The Cherry Creek Pollinator Habitat has received much needed rain. It is raining right now! Plants have grown well and the habitat has greened up. Common milkweed, Joe-Pye weed, hoary vervain, bee balm, tall thistle, common yarrow, aster, penstemon, purple coneflower, goldenrod and cup plant are found in the in the Cherry Creek Pollinator Habitat. Master Gardener volunteers helped cut back dead plants, weed trees and spread mulch earlier this month. I added new blocks to the solitary bee house. We should be seeing leaf cutter bees soon. Spring is here.
Mid-March is the perfect time to start seeds for plants to place in your pollinator habitat. Growing your own transplants is a great way to add annuals, perennials and herbs to your landscape for pollinators. Consider starting herbs like basil, parsley and borage. Annual salvia, tithonia, sweet alyssum, cosmos, zinnia and calendula are great annual flowers for bees and butterflies. Perennials like Black-eyed Susan, milkweed and mint can be started inside as well.
Spindly growth is a common problem when growing transplants indoors. It is best to place the seedlings under artificial light. It is not necessary to have a grow light plant stand. A standard shop light fixture with one cool and one warm fluorescent tube light works fine. Or you can purchase an inexpensive ready to go, out of the box, shop light with LED lights. For best results, the lights should be approximately 1 inch above the seedlings. Raise the light as the seedlings grow. Leave the lights on 12 to 16 hours a day.

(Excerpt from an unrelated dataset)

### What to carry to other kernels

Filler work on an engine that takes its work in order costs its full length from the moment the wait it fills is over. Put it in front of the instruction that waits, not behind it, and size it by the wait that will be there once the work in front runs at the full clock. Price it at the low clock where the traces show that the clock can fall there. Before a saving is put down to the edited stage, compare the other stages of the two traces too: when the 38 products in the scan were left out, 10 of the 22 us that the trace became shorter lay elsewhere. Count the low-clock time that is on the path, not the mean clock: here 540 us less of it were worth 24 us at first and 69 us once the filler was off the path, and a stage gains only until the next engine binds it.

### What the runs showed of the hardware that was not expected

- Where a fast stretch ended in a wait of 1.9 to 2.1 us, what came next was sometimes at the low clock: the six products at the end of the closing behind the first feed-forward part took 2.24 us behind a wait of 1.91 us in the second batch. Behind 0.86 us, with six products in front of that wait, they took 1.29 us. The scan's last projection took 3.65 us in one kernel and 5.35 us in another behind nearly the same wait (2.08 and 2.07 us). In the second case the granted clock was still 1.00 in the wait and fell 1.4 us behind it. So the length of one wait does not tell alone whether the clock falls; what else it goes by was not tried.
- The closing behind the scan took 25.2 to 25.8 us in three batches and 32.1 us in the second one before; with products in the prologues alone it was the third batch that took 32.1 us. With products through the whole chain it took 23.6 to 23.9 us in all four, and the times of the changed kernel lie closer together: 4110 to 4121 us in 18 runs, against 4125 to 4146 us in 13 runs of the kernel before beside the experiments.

January is a great time to make plans for the coming year. Buy a notebook for a journal and use it to keep all your pollinator gardening information. List the plants growing in your habitat. Include the name of seed companies, plant name, variety, planting date and flower date. During the growing season keep notes on how well the plants do and if there are any issues. All this information will be helpful when you are ready to add new plants. I also enjoy visiting other gardens to get ideas. The Omaha’s Henry Doorly Zoo and Aquarium have beautiful butterfly gardens.
Lists! I need lists to help me with my plans for the new year. My favorite list is what plants am I going to add to the pollinator habitat. Annual flowers, perennials, herbs, fruit trees and vegetables are all great additions to a habitat. It is also important to consider bloom time. Early blooming plants are just as important as summer and fall bloomers. If you need help with plant selection, a good list to start with is the Nebraska Pollinator Habitat Certification Program. This plant list has plants that bloom from March to October and are well suited for Nebraska.
The Nebraska Pollinator Habitat Certification Program has a new website:
Cup plant is a native perennial that is 3-6 feet tall with numerous large, yellow composite flowers. The leaves are joined at stem to form a small cup that holds water that attracts insects and birds. We have several cup plants in the Cherry Creek Pollinator Habitat. It started flowering in early July and is still blooming. This would be a great addition to any pollinator habitat.
Happy Pollinator Week!! It is a great time to visit the Cherry Creek Pollinator Habitat. So many wonderful plants are blooming in June. Rudbeckia, hoary vervain, common milk weed, butterfly milkweed, purple poppy mallow, common yarrow, beebalm and fleabane. All these plants are great for our pollinators.
I often get asked “What perennials should I plant for butterflies?” The plant selection can be overwhelming especially if you have a small space. Here are a few suggestions. I have included pictures I have taken over the past 5 years of the plants and the butterflies.
Monarch on aster, Comma on common milkweed, Painted Lady on tall sedum, Monarch on Liatris, Tiger swallowtail on Monarda, Buckeye on Thyme, Painted lady on purple coneflower, Border patch on Rudbeckia, Crescent on butterfly milkweed, Monarch on swamp milkweed, Grey hairstreak on mint, Painted lady on goldenrod, Border patch on sawtooth sunflower and Black swallowtail on tall thistle.
Amazing flowers bloom during the summer months. We have a great collection of native flowers in the Cherry Creek Pollinator Habitat. The weather has been good and we have had plenty of rain. Summer blooming native plants are so important to pollinators. It is important to have a variety and have them in mass plantings. Native plants that have bloomed in the habitat this summer include: purple coneflower, butterfly milkweed, two varieties of beebalm, black-eyed Susan, blanket flower, fleabane, vervain, chicory, swamp milkweed and lead plant. Enjoy the summer flowers!
The month of May has been very pleasant and perfect planting weather. You still have time to plant and I recommend planting herbs. Herbs are great for us to eat and also for many of our favorite butterfly caterpillars. Dill and parsley are important food sources for swallowtail caterpillars. I planted dill seed several weeks ago and it is coming up nicely. You still have time to plant the seed.
Plant herbs that have flowers beneficial to butterflies and bees. Consider planting basil, oregano, sage and thyme. I hope to get my basil plants in the ground later today before we get another nice rain tomorrow.
Hope your pollinator habitat is off to a good start this year and you are enjoying it as much as the pollinators and wildlife will.